With input from Apple®, Intel® created Light Peak with the goal of replacing the large number of single- and multi-use connections found on computers and consumer electronics. The company hoped to replace general-purpose connections like Universal Serial Bus (USB) and more specific technologies like the High-Definition Multimedia Interface (HDMI) with a single physical interface, thereby eliminating the need for different cables. This could allow a laptop to have a single cable interface with the ability to connect to accessories like external hard drives and scanners as well as monitors, projectors, or televisions.
To support multiple devices at once, Light Peak was designed with a much higher bandwidth than competing technologies. Initial versions of the technology support up to 10 gigabits of data per second, and Intel® has claimed this could ultimately be expanded to as much as 100 gigabits per second. In comparison, USB 3.0 has a maximum theoretical data rate of 4.8 gigabits per second. Light Peak also supports full-duplex connections, i.e., data can be sent and received simultaneously. Devices can also be daisy chained, thus allowing one port to connect to multiple devices without the use of a hub.
Existing connection standards like PCI Express and DisplayPort can be sent over a Light Peak connection, so a single cable might connect a computer to both a hard disk and high definition television (HDTV).

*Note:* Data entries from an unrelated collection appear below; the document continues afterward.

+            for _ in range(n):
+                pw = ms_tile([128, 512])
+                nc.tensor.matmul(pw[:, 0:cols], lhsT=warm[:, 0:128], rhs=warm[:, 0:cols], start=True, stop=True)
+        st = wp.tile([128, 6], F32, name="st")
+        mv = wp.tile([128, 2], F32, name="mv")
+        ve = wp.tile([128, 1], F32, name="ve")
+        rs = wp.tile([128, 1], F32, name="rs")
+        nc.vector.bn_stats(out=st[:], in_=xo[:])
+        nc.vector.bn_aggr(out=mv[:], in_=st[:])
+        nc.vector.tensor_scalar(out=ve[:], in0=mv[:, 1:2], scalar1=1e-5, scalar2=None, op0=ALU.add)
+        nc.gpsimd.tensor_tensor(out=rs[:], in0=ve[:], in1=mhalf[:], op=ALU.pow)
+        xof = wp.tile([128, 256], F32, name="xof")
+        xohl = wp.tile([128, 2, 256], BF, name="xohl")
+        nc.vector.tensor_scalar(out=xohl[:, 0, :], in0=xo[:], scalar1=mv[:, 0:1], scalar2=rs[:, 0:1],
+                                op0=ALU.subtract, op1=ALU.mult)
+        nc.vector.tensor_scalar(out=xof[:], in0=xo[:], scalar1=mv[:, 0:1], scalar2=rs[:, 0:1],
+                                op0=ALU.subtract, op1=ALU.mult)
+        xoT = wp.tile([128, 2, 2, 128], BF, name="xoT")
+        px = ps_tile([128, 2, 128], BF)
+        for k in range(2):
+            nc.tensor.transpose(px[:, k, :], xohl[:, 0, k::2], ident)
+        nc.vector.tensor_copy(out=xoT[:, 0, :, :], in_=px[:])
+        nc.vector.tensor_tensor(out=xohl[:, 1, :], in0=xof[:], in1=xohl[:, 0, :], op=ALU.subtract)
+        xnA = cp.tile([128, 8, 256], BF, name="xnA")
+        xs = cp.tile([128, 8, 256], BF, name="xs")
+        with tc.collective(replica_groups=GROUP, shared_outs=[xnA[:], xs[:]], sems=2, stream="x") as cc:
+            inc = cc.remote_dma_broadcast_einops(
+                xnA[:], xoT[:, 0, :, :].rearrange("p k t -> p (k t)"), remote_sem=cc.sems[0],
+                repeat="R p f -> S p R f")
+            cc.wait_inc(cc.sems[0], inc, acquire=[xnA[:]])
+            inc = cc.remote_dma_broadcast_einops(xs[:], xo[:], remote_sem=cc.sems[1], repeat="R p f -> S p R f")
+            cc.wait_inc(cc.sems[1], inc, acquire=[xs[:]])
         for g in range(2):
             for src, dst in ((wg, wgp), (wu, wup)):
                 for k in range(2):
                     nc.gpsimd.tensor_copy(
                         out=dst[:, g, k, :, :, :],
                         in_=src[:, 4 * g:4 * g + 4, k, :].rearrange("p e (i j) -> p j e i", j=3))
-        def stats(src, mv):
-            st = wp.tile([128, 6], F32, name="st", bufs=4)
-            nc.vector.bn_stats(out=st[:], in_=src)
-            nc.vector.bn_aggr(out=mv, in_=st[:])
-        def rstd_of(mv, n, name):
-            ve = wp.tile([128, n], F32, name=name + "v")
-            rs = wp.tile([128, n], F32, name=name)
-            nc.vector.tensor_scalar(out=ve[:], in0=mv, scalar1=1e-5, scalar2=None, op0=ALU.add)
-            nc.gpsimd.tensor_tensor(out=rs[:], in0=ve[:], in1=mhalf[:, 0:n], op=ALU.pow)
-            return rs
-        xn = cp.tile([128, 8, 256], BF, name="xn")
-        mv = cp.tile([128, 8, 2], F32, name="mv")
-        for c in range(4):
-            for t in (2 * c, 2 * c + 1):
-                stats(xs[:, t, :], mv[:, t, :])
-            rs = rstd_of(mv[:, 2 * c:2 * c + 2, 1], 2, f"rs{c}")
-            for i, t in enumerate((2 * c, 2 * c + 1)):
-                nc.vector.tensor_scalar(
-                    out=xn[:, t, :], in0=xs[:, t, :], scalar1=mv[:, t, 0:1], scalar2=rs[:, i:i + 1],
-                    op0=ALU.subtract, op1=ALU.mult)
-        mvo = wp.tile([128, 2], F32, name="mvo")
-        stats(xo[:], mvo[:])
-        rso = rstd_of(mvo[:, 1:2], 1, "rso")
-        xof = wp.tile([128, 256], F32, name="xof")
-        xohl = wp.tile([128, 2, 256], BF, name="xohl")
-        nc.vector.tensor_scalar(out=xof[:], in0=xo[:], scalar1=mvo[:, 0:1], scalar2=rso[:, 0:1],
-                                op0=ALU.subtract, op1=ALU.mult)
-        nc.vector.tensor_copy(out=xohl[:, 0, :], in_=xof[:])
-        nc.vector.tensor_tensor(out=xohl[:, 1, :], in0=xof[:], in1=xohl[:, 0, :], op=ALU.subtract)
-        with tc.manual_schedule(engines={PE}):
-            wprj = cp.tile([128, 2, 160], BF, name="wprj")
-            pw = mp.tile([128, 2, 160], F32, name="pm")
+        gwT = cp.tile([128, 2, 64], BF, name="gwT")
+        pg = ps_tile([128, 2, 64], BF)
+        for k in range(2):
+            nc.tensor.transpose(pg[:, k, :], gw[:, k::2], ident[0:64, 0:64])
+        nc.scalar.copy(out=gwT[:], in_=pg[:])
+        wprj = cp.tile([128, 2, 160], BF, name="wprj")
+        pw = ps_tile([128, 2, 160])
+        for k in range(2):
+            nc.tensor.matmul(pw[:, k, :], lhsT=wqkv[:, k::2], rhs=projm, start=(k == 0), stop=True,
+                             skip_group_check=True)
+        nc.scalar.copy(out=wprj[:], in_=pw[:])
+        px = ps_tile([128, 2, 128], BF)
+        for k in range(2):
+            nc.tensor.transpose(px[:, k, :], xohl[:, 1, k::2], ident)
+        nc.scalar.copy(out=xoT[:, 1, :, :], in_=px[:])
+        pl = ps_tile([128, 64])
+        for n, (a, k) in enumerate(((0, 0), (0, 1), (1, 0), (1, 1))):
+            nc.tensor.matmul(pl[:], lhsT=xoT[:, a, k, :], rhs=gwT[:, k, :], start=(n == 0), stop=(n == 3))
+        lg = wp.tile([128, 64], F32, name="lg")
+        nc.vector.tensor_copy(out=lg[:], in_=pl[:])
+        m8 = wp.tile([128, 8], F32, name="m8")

A controller chip would encapsulate these protocols and send them over a Light Peak cable to a destination device where the protocols are returned to their native state. Under this setup, existing software can be used without new device drivers. The physical connector is identical to the one used by Mini DisplayPort, and existing displays can be used in a compatibility mode.
In February 2011, the first computers and devices compatible with this technology, rebranded as Thunderbolt™, were announced. Although early demonstrations of Light Peak had fiber optic cables powered by small lasers, the first products equipped with Thunderbolt™ use more traditional electrical signals over copper wiring. Both types of connections are supported under the new standard, with each offering distinct benefits. Electrical-only connections are cheaper and can provide up to 10 watts of power to external devices, but are limited to 9.8 feet (3 meters). More expensive optical cables can support much longer distances, but cannot power devices.